Robert M. Schoch schießt hier in seiner Kritik an Fells Schlüssen deutlich über's Ziel hinaus. Dass Comalcalco keine Exklave der Römer in Mittelamerika war, sondern eine in vieler Hinsicht typische Maya-Stadt, war natürlich auch Barry Fell durchaus bewusst. Comalcalco war kein Resultat gezielter altweltlicher Kolonisierung durch eine große Anzahl über den Atlantik gelangter Invasoren, die weitaus deutlicher Spuren hinterlassen hätten, sondern vermutlich das Ergebnis einer außergewöhnlichen und kurzzeitigen kulturellen Infusion, die durch eine kleine Gruppe, womöglich zur Zeit der Planung von Comalcalco an den Gestaden des Maya-Gebiets gestrandeter Römer, unter denen sich offenbar auch Bauarbeiter bzw. Maurer befanden. Diese stellten dann den Bauherrn der Stadt und deren Architekten ihre Kenntnisse zur Verfügung, bildeten örtliche Arbeiter in der Ziegelbrennerei und dem Maurerhandwerk aus und trugen als kleine Gruppe zu den Bauarbeiten bei.

Abb. 5 Die Ruinen von Comalcalco werden uns auch weiterhin vor Rätsel stelle, die nur zu lösen sind, wenn wir uns von althergebrachten Vorstellungen, wie dem Paradigma des Isolationismus lösen. (Illustration: Litographie von Désiré Charnay; für eine vergrößerte Ansicht bitte das Bild anklicken! )

Diese Hypothese [5] kann den vergleichsweise geringen Anteil von römischen Maurerzeichen auf den Comalcalco-Ziegeln stimmig erklären. Warum unter solchen Umständen keine 'Graffiti auf Latein' auf Ziegeln hinterlassen wurden - vielleicht werden künftig ja noch solche Zeichen entdeckt? - erscheint im vorliegenden Zusammenhang als eine eher nachrangige Frage. Entscheidend ist tatsächlich die frappierende Übereinstimmung der Ziegel-Marken mit römischen Exemplaren, die keineswegs nur von Barry Fell festgestellt wurde. Zu einem ähnlichen Befund gelangte 1994 [6] auch der Archäologe Neil Steede, der vor Ort eine repräsentative Probe von insgesamt 4612 Steinen (mit einem Gesamtgewicht von 21 Tonnen!) sammelte und die Inschriften fotographierte, welche etwa 1.500 von ihnen zierten.

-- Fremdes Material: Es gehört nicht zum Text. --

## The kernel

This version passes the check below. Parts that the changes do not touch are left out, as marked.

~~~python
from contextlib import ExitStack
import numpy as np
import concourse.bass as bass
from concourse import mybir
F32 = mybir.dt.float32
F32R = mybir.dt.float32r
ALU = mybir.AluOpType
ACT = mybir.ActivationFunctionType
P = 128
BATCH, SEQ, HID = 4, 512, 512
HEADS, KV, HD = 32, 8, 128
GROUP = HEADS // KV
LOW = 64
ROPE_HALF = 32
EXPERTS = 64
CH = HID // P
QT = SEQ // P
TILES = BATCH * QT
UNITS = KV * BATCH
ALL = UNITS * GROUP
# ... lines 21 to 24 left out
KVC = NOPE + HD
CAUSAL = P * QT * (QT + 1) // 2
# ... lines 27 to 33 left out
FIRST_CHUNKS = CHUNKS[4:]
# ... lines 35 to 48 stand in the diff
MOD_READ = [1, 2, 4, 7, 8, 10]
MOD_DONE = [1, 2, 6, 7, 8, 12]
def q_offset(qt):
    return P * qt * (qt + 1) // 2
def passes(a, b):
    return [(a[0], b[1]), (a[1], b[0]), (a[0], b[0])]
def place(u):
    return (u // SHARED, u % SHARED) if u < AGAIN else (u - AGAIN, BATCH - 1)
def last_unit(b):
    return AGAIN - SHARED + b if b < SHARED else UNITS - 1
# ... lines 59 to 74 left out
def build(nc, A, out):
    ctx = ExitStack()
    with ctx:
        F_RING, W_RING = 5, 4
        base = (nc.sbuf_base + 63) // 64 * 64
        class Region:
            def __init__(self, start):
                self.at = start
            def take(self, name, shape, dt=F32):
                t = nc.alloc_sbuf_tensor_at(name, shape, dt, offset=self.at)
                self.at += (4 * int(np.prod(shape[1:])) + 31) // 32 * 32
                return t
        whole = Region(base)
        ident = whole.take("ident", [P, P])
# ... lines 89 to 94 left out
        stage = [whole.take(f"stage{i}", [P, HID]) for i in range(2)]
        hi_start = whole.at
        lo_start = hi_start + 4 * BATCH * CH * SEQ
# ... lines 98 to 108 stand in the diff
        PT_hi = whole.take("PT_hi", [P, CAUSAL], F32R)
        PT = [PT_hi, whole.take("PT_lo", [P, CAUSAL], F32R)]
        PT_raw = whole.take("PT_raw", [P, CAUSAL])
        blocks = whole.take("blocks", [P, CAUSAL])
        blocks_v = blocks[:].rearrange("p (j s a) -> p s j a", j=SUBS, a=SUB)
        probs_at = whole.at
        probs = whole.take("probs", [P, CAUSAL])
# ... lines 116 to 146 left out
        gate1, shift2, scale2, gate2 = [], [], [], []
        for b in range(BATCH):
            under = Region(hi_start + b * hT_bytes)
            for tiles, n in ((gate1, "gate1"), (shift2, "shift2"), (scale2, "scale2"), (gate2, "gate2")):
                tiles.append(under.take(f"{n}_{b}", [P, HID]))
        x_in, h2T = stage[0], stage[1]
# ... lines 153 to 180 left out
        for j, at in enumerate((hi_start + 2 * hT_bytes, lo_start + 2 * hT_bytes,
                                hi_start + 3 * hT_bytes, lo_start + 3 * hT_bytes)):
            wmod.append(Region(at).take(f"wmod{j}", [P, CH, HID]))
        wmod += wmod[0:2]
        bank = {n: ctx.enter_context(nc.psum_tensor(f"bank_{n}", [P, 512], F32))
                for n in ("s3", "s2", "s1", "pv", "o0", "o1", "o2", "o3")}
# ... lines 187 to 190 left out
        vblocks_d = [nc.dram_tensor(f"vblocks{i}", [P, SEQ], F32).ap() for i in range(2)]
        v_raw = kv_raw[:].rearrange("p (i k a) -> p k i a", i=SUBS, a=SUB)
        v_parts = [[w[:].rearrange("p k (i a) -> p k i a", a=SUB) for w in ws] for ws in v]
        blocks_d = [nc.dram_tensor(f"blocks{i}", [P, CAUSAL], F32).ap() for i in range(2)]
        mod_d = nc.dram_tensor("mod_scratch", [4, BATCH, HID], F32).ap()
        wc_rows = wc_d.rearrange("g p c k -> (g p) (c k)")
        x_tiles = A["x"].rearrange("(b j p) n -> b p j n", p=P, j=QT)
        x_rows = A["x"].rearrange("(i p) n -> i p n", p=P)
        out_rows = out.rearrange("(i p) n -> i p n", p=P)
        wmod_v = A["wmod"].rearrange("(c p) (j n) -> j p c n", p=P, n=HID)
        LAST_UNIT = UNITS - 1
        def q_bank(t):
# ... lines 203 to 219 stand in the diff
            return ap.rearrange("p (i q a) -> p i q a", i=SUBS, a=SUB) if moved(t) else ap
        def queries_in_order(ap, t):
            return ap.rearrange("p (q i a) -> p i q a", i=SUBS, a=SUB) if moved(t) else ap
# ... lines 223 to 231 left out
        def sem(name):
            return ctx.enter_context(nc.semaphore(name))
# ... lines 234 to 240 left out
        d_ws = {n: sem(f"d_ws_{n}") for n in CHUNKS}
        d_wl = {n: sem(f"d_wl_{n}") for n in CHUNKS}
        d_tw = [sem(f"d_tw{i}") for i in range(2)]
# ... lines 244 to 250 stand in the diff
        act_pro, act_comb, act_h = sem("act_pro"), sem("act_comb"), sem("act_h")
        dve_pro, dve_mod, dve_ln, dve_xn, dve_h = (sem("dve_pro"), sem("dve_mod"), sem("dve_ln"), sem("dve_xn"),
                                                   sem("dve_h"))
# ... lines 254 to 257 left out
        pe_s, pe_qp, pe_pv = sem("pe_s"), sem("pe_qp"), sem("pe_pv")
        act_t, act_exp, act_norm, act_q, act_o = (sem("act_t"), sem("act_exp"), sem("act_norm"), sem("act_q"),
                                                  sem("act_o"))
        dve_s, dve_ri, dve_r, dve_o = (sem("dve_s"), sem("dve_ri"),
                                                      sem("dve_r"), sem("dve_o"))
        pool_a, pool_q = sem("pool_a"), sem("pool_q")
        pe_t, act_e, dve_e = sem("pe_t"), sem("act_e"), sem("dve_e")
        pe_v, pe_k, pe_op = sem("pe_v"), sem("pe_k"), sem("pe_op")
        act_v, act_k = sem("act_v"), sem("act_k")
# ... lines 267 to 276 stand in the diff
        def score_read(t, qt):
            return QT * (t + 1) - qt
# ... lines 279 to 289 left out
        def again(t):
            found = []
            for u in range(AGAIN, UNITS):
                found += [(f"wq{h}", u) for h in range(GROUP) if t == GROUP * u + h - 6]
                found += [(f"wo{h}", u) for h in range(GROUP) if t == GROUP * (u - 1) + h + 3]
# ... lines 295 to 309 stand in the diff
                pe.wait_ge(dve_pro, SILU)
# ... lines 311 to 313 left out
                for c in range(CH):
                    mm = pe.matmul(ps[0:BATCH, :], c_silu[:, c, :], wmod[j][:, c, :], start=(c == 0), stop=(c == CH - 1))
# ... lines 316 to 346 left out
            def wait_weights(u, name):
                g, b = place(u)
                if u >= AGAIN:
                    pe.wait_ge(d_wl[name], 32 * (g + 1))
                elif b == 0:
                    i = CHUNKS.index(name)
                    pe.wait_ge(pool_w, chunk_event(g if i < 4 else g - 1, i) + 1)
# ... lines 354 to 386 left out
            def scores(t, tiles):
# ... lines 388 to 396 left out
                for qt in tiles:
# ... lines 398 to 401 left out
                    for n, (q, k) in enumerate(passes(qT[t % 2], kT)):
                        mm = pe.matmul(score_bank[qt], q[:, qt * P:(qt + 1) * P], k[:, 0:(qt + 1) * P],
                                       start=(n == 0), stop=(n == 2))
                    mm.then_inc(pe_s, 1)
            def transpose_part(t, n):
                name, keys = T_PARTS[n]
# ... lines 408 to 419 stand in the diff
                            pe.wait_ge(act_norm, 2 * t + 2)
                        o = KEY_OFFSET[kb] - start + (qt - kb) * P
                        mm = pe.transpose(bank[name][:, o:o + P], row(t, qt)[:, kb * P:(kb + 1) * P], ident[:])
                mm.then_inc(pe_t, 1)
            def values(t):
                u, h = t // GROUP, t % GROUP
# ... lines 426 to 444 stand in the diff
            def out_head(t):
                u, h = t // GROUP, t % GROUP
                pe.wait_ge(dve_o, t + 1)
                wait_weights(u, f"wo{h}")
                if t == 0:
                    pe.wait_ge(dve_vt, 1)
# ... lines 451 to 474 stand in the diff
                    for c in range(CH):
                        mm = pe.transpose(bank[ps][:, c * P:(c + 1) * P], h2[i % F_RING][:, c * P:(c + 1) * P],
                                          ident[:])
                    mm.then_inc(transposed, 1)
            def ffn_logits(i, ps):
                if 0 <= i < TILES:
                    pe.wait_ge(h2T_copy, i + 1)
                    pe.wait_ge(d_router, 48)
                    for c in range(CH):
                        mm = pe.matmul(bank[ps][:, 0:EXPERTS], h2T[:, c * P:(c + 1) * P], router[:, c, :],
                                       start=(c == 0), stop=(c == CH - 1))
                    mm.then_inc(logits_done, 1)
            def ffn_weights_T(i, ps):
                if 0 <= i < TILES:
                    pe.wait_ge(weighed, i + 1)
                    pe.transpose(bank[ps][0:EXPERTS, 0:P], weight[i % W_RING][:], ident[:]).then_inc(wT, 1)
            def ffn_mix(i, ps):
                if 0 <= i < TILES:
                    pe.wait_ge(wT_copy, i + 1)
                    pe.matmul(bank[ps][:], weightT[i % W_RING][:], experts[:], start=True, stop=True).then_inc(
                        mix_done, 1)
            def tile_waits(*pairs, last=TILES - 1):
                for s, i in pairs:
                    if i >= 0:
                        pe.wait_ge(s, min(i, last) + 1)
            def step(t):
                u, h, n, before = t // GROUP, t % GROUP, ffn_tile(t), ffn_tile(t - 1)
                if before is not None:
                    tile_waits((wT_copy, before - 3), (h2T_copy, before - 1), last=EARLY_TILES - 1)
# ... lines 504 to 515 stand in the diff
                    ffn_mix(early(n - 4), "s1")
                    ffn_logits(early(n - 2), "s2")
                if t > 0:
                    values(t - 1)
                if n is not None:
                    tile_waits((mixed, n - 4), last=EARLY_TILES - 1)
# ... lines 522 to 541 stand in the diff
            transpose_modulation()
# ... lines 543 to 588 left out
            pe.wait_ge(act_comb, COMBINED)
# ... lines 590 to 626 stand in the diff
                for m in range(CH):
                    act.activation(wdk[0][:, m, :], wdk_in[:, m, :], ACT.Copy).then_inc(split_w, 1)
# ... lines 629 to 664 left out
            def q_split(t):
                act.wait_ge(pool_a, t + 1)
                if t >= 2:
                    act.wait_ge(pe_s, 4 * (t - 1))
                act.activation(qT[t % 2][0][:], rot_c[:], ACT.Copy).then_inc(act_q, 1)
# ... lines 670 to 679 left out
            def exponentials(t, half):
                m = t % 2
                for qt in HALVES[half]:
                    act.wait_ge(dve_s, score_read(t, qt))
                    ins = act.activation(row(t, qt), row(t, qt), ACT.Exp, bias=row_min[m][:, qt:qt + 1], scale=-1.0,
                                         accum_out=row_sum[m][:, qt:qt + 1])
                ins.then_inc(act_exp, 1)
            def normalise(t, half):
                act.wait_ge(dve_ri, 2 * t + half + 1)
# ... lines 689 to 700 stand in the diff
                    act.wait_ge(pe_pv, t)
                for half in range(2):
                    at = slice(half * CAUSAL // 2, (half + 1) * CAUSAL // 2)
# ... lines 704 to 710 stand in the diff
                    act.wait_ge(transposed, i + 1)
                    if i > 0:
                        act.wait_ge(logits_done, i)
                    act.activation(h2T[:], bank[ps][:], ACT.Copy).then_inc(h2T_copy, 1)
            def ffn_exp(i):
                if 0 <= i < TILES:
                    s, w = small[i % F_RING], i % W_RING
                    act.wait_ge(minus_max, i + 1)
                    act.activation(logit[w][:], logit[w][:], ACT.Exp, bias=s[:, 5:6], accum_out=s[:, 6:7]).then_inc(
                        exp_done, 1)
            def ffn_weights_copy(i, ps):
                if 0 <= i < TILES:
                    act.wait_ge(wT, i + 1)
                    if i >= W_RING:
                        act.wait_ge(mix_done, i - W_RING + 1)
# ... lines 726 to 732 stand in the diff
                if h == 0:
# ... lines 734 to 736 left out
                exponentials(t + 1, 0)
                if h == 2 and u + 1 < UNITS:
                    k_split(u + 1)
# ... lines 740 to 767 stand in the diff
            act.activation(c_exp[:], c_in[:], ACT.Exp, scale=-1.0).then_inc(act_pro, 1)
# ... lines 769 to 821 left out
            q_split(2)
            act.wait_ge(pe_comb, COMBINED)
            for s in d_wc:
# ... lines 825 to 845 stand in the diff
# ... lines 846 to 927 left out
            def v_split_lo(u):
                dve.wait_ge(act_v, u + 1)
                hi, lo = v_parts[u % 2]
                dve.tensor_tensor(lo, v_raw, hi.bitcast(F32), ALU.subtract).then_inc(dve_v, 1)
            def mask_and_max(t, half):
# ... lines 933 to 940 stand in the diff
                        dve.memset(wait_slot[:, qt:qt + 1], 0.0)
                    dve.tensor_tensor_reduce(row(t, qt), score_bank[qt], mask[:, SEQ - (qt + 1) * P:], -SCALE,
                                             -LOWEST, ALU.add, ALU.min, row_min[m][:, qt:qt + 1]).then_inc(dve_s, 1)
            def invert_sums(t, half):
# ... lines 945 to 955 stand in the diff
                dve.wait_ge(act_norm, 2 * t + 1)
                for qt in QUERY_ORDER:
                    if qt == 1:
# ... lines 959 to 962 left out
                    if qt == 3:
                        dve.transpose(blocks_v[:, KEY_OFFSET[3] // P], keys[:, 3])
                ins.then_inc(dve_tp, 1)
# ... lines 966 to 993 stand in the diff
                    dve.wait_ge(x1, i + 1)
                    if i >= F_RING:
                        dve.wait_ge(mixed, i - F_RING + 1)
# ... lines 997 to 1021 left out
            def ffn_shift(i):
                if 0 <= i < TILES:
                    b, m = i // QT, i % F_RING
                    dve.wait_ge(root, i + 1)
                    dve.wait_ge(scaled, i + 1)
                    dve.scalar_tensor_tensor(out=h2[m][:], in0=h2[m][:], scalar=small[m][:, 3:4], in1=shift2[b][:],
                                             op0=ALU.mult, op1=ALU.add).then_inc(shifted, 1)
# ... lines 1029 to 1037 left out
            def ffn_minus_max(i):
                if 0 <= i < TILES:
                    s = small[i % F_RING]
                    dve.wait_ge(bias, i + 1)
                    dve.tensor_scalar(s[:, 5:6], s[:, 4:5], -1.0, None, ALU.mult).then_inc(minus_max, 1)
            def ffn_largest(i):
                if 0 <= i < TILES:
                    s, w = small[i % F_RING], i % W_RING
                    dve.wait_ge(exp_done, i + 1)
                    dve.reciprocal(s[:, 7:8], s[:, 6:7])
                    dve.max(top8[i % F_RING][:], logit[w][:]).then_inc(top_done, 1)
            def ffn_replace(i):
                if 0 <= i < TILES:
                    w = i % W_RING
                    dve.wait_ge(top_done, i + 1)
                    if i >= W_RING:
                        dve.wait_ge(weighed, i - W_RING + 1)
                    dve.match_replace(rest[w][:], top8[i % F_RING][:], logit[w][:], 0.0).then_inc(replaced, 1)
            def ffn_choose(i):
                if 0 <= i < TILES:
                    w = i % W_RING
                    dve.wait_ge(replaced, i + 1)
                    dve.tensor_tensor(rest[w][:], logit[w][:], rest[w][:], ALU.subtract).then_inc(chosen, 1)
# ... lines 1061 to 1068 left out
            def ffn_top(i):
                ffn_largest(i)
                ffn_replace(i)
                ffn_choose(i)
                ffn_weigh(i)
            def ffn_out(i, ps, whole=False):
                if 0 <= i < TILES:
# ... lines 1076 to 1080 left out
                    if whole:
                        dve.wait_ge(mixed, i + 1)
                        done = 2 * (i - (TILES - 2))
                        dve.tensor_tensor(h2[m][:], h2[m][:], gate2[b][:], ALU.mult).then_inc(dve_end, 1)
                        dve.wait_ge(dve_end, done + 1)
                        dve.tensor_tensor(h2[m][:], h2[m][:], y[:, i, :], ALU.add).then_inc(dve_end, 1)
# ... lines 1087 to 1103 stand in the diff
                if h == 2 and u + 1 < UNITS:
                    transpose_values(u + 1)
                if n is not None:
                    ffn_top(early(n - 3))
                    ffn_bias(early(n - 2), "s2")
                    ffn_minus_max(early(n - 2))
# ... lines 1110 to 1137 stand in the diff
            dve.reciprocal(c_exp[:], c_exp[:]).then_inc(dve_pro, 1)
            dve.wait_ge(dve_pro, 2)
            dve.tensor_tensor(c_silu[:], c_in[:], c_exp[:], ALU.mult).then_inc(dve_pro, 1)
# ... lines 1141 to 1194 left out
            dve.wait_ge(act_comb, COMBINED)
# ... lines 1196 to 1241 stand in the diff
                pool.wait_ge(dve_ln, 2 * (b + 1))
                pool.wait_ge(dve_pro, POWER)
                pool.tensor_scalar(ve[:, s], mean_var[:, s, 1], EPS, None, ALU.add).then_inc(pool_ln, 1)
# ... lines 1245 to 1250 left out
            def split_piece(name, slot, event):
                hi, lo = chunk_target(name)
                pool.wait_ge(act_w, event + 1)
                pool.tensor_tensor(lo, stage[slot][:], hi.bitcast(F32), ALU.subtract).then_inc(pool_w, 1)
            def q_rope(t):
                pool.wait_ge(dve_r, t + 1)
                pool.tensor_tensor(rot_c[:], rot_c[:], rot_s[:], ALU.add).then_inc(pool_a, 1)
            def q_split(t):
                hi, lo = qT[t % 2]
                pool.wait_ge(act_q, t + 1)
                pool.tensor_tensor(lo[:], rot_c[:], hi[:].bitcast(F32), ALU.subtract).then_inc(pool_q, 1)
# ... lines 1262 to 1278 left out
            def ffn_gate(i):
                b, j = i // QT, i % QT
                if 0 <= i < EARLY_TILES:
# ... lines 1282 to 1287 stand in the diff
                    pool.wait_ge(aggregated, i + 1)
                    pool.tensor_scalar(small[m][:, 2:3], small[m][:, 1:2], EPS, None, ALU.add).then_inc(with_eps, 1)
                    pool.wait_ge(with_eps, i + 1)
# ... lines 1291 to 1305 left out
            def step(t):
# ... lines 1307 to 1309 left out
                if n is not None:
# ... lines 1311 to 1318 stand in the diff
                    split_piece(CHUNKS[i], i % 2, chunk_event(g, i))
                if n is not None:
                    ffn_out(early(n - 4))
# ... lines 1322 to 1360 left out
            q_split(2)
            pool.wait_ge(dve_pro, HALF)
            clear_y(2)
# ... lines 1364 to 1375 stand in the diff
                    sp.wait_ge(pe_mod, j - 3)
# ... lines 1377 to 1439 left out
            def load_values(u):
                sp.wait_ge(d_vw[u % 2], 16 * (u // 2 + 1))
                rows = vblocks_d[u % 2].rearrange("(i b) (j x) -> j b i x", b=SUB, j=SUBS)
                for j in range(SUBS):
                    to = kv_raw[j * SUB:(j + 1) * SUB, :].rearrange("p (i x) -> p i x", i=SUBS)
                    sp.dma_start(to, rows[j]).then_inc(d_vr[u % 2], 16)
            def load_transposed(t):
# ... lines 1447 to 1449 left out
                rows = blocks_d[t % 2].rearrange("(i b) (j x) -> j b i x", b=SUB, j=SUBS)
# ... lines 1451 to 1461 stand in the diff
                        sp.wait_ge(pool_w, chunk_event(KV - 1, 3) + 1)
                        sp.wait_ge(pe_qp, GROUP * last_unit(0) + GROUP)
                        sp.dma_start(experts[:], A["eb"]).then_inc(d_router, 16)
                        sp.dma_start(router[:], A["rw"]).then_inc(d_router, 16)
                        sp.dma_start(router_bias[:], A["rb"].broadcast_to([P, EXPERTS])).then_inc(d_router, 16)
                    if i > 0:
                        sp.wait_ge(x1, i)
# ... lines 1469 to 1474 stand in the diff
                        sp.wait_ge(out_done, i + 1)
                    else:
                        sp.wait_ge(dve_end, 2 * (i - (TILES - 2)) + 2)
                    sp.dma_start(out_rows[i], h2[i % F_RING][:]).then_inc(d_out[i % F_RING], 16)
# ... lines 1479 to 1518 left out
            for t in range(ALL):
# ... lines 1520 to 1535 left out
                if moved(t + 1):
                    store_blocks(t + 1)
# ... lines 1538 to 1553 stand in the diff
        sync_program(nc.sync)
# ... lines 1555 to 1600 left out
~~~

Nicht wenige trugen die besagten 'römischen' Maurer-Zeichen (Abb. 3). [7]

Auch Prof. Schoch scheint Barry Fells Arbeit nicht in 'Bausch und Bogen' zu verwerfen, indem er in Sachen Comalcalco zum Schluss noch den amerikanischen Privatforscher David J. Eccott und dessen Sicht der Dinge erwähnt: "Fell verfolgte den richtigen Weg, indem er außerhalb der Neuen Welt nach einer Erklärung für die markierten Ziegel von Comalcalco suchte, sagt David J. Eccott [8], sowohl Berufsmusiker als auch ein talentierter Studiosus der Archäologie Mittelamerikas. Doch ging Fell, wie Eccott argumentiert, nicht weit genug. Wie Fell erkannte, sind die Markierungen viel älter als die Datierung des [zeitgenössischen!; d.Ü.] Römischen Reiches (etwa vom ersten bis fünften Jahrhundert n.Chr.) Eccott verfolgte die Marken zurück zum Minoer-Reich auf Kreta in der ersten Hälfte des zweiten Jahrtausends v.Chr. Tatsächlich reichen sie noch weiter zurück bis in die schemenhaften Gefilde des 'Alten Europa'." [9]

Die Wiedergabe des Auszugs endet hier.